Gov. Nathan Deal has pushed back his news conference on the DeKalb school board mess to 2:30 today, suggesting that he’s seeking legal guidance on his options in this quagmire.
To recap: On Thursday, a unanimous state Board of Education, under an untested 2010 law, voted to recommend the suspension of six veteran DeKalb school board members. On Friday, a federal judge, while not stopping Deal from suspending the six, prohibited him from replacing them, pending a hearing later this week on the validity of the law.

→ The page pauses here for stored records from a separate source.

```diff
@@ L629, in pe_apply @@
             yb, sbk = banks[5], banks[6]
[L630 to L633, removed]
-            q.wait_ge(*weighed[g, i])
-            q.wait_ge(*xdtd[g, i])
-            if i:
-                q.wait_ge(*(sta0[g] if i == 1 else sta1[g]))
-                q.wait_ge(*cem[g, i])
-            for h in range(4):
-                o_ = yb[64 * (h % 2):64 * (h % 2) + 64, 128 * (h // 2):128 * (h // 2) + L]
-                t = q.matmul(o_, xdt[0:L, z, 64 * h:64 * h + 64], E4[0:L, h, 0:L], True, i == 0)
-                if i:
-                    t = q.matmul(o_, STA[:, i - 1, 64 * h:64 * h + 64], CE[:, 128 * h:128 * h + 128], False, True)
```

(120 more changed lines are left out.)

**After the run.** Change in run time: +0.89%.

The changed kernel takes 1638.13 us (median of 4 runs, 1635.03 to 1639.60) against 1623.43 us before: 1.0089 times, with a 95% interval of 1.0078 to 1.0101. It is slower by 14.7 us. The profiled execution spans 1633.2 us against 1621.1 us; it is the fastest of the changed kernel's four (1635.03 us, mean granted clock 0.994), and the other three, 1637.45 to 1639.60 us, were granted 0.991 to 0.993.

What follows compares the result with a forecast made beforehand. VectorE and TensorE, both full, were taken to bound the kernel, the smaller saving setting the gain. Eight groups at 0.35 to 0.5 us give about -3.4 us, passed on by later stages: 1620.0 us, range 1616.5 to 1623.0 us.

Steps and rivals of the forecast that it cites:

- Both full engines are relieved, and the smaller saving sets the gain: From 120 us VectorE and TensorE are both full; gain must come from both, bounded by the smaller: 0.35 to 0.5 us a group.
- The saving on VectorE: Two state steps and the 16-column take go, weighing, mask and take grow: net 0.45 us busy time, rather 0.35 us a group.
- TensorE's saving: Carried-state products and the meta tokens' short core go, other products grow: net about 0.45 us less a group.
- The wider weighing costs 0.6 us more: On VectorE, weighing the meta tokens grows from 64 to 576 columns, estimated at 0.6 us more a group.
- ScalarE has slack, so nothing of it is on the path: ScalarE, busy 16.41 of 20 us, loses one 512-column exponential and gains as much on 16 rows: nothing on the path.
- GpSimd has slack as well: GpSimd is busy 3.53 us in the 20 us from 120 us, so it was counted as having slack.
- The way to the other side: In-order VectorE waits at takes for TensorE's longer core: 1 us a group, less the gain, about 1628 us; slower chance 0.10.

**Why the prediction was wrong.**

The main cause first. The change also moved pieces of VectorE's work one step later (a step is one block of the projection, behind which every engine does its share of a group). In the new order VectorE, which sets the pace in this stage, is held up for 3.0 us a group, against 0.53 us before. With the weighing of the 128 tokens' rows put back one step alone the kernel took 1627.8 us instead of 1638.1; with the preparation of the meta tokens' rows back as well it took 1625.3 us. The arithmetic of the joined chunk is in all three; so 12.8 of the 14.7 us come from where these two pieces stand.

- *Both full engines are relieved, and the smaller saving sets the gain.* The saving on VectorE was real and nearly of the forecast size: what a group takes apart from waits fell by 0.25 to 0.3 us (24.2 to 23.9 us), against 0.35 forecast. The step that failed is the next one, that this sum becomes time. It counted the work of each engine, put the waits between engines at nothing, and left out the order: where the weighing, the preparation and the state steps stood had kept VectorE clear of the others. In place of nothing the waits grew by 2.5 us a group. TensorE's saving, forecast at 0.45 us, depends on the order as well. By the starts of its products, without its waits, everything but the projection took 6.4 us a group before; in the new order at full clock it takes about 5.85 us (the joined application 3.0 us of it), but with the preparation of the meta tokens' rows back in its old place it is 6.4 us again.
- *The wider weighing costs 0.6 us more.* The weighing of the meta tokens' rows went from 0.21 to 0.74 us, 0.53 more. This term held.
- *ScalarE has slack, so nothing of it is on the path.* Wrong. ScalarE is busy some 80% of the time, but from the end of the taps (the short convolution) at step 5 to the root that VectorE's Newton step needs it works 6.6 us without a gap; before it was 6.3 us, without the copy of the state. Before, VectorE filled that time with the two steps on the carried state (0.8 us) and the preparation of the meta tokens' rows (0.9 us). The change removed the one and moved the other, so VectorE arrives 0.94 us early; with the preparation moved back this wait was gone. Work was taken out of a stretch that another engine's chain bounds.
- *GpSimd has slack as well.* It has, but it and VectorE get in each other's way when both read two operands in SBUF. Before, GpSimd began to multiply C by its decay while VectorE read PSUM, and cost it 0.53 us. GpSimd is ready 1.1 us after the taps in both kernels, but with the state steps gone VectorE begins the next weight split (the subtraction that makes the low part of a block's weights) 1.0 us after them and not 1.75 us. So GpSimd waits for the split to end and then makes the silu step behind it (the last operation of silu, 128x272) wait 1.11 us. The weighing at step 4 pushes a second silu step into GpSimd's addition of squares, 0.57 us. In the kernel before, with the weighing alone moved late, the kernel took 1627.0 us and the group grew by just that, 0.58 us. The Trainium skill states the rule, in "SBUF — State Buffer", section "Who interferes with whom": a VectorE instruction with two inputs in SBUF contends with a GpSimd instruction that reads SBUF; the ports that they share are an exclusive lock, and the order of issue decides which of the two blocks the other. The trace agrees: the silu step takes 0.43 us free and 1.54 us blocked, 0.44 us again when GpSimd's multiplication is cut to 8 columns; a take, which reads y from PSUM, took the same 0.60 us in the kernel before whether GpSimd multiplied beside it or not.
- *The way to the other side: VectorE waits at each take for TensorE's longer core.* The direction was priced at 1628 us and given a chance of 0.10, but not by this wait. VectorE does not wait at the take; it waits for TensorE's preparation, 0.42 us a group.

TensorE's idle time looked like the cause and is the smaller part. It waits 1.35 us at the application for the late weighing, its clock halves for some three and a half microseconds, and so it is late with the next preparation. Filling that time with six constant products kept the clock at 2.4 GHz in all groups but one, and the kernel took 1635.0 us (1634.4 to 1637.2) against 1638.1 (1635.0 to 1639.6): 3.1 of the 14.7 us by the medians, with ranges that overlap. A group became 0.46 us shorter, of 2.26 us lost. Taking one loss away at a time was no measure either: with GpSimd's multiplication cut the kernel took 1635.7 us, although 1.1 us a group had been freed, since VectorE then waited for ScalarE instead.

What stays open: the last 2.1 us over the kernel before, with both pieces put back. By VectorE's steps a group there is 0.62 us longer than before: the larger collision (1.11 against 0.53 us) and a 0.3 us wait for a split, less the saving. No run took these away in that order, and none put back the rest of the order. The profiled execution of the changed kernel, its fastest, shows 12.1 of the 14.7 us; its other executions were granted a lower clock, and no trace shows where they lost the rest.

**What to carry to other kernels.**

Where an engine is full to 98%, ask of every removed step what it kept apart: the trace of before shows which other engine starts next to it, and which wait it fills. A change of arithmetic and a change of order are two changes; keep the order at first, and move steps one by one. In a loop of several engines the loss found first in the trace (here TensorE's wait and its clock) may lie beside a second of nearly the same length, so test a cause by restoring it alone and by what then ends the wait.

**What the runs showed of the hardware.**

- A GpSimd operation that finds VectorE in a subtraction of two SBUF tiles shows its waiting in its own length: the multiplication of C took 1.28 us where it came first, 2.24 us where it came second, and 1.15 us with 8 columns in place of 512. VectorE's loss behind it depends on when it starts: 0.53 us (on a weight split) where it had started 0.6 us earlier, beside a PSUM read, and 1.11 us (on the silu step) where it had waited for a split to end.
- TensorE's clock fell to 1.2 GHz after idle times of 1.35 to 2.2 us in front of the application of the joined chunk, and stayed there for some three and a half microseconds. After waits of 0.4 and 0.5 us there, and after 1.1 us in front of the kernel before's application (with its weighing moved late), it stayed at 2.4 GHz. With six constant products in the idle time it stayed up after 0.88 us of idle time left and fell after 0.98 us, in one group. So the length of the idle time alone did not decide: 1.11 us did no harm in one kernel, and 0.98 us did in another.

That put Deal in a bind as ousting the members without replacing them creates a worse-case scenario for DeKalb, no closure, no quorum and no chance that new school chief Michael Thurmond can move quickly on whatever plans he has for the district. (And we have yet to see any real plans.)
Protracting this melodrama will only fuel the increasing push by Lakeside to form its own city and Dunwoody to form its own school system. In the end, DeKalb County could be so fragmented as to be unrecognizable. There has been a surge in notices of community meetings and town halls around issues of winning independence from either the county or the school district.
Such discord makes a unified school vision impossible and hampers any real change if parents are more focused on creating an exit strategy rather than a reform one.
Gov. Nathan Deal has not yet made a decision on whether to suspend members of the DeKalb County school board, lawmakers who were briefed by the governor said after emerging from an hourlong meeting Monday.
Members of the DeKalb delegation said the governor was weighing several options, including a compromise that would that would avoid a court battle. Under that plan, the governor’s office would closely monitor the school board’s progress if the legal challenges were abandoned. “We don’t know what he’s going to do,” said state Rep. Scott Holcomb, D-Atlanta.
Here are some possible scenarios for Deal, none of which help DeKalb but do give the governor political points for at least trying.
•If Deal suspends the six members and can’t replace them, he essentially cripples the DeKalb Board of Education which, with only three legitimate board members, would lack the power to do anything.
•To create a quorum, Deal could choose to suspend only four of the six, with the likely two remaining Nancy Jester and Pam Speaks. Then, DeKalb would have a five-member board, which would provide a quorum.
However, Deal would certainly provide even stronger legal ammunition for overturning the law since picking and choosing members to oust supports allegations that the law is arbitrary and capricious. In addition, Deal would then be suspending only African-American board members, which would lay open the racial tensions that this whole process is revealing.
Nobody is clear what the law means when it says the governor has to suspend all “eligible” members. We saw that last week when the state reversed its January position that the governor had to oust all of the DeKalb board members or none of them.
That “all or nothing” explanation was given at the January hearing in response to protests by the three newly elected DeKalb board members that they weren’t even on the board when the district was put on accreditation probation. A month later, the state reversed itself and agreed with the trio, saying Thursday at the state board hearing that the newly elected DeKalb board members were exempted and would retain their seats.
•If Deal doesn’t suspend — which seems highly unlikely to me — he will come under criticism and undermine the state board’s credibility.
Any other feasible scenarios out there today?